Let the Scriptures Speak

Good God, Evil Eye

Are you envious because I am generous 
[Greek: Is your eye evil because I am good]? 
(Matt 20:15b)

In the parable of the householder and the vineyard workers, when the master pays the eleventh-hour people the same wage that he pays to those who had borne the heat of the day(a denarius, normal pay for a day's labor), our sense of fairness is violated. We understand easily the grumbling of the full-day workers: if the one-hour workers get a full day's pay, should not they, in all fairness, get something like twelve days’ pay? The householder's defense seems lame.

The fact that the full-day workers had agreed to a denarius does not really address the apparent lack of proportion in the eleventh-hour workers getting for one hour's work what “the heat of the day” people had worked so hard to earn. The householder may indeed be “generous” with respect to the eleventh-hour people, but in this situation, the full-day workers experience the normal day's wage as decidedly ungenerous. “Generous” would be something like maybe ten or twelve denarii.

But despite most contemporary English translations of the adjective the householder applies to himself in verse 15, the issue is not generosity but goodness. A literal rendering of Matthew 20:15b (reflected accurately in the King James and the Rheims versions) reads: “is your eye evil because I am good?” The importance of the difference between “generous” and “good” becomes apparent when we consider the fuller context.

This is, after all, not a teaching about just wages but a parable that begins, “The kingdom of heaven is like … ” By now two-thirds of the way through this Gospel we readers of Matthew know that “kingdom of heaven” is not a name for the place where God lives but the realm of human persons responding to God’s reign freshly inaugurated through Jesus of Nazareth. As in other householder parables, the master is of course God. And the issue of God’s goodness and what it takes to relate appropriately to that goodness is raised in the previous chapter, when a young man approaches Jesus and asks, “teacher, what good must I do to gain eternal life?” And Jesus answers, “why do you ask me about the good?

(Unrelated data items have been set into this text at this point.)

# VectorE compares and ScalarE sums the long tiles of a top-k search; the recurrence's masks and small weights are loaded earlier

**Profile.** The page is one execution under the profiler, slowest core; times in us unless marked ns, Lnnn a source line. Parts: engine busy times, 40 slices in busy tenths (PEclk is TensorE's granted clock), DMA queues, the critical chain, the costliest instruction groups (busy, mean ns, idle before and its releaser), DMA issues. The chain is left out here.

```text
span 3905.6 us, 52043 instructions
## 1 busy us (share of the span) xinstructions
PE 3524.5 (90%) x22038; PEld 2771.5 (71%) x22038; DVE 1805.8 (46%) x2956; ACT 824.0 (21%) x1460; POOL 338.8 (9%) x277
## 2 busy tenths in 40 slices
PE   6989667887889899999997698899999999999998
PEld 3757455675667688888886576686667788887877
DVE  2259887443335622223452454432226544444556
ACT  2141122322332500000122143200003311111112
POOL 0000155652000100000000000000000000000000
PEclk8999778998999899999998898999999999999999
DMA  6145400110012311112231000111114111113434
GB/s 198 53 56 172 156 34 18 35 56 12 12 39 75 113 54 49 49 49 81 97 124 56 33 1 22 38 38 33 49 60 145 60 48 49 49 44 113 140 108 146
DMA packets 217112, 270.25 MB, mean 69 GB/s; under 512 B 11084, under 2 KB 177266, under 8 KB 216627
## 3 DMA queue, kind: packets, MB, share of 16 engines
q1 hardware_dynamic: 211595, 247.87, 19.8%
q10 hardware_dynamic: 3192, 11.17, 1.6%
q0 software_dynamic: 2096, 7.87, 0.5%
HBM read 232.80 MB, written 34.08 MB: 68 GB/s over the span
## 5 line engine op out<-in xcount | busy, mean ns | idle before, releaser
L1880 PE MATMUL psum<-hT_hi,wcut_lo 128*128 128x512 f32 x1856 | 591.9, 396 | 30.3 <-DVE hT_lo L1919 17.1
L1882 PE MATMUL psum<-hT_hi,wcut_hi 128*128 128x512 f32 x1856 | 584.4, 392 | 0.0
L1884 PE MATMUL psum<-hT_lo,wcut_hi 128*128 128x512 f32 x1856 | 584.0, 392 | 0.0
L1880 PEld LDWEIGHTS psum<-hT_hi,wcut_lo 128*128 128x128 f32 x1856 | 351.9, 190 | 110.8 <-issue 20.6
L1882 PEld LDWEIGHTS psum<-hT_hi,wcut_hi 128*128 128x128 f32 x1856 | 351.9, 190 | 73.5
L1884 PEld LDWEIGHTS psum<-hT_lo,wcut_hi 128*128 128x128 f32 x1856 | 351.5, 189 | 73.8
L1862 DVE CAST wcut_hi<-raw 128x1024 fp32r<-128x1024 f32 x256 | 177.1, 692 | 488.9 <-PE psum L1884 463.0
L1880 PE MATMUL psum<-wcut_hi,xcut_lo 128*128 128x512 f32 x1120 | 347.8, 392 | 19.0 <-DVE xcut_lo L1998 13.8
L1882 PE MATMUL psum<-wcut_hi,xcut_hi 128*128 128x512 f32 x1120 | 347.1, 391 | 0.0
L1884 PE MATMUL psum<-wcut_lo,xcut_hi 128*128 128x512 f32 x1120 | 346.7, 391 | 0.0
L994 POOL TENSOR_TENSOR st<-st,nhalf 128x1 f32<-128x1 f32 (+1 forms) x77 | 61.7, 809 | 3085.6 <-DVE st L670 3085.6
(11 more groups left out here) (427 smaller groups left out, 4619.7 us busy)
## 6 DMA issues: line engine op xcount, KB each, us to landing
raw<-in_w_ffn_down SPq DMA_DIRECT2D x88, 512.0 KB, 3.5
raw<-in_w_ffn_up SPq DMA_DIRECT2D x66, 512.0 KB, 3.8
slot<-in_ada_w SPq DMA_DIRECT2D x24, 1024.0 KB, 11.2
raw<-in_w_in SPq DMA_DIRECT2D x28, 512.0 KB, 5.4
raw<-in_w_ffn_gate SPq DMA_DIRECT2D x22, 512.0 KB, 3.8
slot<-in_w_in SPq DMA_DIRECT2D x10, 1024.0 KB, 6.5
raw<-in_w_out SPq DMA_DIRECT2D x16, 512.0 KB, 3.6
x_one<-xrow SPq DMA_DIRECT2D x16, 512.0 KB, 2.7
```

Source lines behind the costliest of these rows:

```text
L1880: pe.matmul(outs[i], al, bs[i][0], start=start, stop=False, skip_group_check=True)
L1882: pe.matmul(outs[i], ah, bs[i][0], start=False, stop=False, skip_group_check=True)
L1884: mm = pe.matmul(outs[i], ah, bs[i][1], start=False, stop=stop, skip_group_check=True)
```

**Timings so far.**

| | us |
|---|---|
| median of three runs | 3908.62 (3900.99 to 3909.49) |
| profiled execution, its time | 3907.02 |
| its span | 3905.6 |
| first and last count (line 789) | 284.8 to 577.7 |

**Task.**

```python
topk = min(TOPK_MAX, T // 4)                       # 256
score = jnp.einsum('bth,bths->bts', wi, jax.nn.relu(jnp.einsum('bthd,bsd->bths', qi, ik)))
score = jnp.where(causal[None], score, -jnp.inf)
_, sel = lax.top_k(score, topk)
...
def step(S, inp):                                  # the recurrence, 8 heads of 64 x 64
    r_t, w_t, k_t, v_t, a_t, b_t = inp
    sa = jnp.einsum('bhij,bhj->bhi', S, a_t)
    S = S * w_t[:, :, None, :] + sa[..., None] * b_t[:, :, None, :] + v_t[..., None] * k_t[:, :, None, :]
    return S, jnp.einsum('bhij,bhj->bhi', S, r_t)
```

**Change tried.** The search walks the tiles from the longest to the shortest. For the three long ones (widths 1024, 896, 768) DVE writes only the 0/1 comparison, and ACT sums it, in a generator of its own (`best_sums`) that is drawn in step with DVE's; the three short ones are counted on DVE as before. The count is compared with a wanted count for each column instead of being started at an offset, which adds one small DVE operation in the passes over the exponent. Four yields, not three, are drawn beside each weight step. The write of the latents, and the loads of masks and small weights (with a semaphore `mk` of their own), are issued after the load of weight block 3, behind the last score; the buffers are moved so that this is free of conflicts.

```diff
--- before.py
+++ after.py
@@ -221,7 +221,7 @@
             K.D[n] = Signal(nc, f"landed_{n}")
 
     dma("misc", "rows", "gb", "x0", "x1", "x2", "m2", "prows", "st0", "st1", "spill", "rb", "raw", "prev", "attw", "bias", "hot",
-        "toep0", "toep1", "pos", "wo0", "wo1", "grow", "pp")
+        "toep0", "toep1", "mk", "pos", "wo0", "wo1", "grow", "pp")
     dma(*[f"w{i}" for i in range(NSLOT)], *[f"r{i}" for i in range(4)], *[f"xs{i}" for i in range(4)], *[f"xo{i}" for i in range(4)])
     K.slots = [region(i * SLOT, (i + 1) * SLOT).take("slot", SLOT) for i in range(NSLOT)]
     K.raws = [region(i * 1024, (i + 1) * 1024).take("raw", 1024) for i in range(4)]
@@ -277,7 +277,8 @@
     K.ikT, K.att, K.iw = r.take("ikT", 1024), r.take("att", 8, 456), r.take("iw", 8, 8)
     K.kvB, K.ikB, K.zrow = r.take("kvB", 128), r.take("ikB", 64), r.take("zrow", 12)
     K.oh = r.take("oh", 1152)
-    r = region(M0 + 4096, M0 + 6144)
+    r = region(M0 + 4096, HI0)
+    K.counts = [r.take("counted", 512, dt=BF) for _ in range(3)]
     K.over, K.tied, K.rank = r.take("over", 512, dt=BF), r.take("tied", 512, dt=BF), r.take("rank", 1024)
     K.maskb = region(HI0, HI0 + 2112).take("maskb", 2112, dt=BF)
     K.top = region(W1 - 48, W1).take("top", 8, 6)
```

There is only One who is good.” In the ensuing conversation, Jesus says that to follow the commandments is doing “the good,” but that full goodness, indeed “perfection,” comes with letting go of everything and following him, Jesus. Relating to the ultimately good one, in other words, is converting to a new way of looking at and living one's life—i.e., receiving the teaching of Jesus and becoming his disciple.

Peter follows this with his question about how he and the rest of the disciples will be rewarded if they give up everything to follow him. Jesus speaks of reigning with him, enjoying the hundredfold and inheriting eternal life. But then, as if to disabuse the disciples (and Matthew's readers) of conventional notions of accomplishment and reward, Jesus launches into our parable about the landholder.

The parable flies in the face of normal expectations about accomplishments and reward, or work and wages. Perhaps the key lies in the master’s agreement with the third-hour (9 AM) people to pay them “what is just” (NAB); (or “whatever is right,” NRSV). At this point in the story, we readers or listeners naturally take this to mean something less than the denarius promised the workers who started at dawn. Along with the eleventh-hour people, we bristle at the news that all workers will be paid equally; at that point we hear Jesus say, “is your eye evil because I am good?” In the Mediterranean world, one of the things that makes for an “evil eye” is to look upon someone else's goods with jealousy—to make invidious comparison. The very word “invidious” (from Latin invidere “to look at with envy”) derives from that understanding of evil eye.

As Isaiah reminds us in the First Reading, God's ways are not ours; God's goodness would create a kind of equality in the household of the kingdom that goes beyond our small sense of “what is right.” To the extent we make invidious comparisons—such as Martha with Mary, or the elder son with respect to his prodigal brother—to that extent our eye is evil and we are blind to the goodness of God.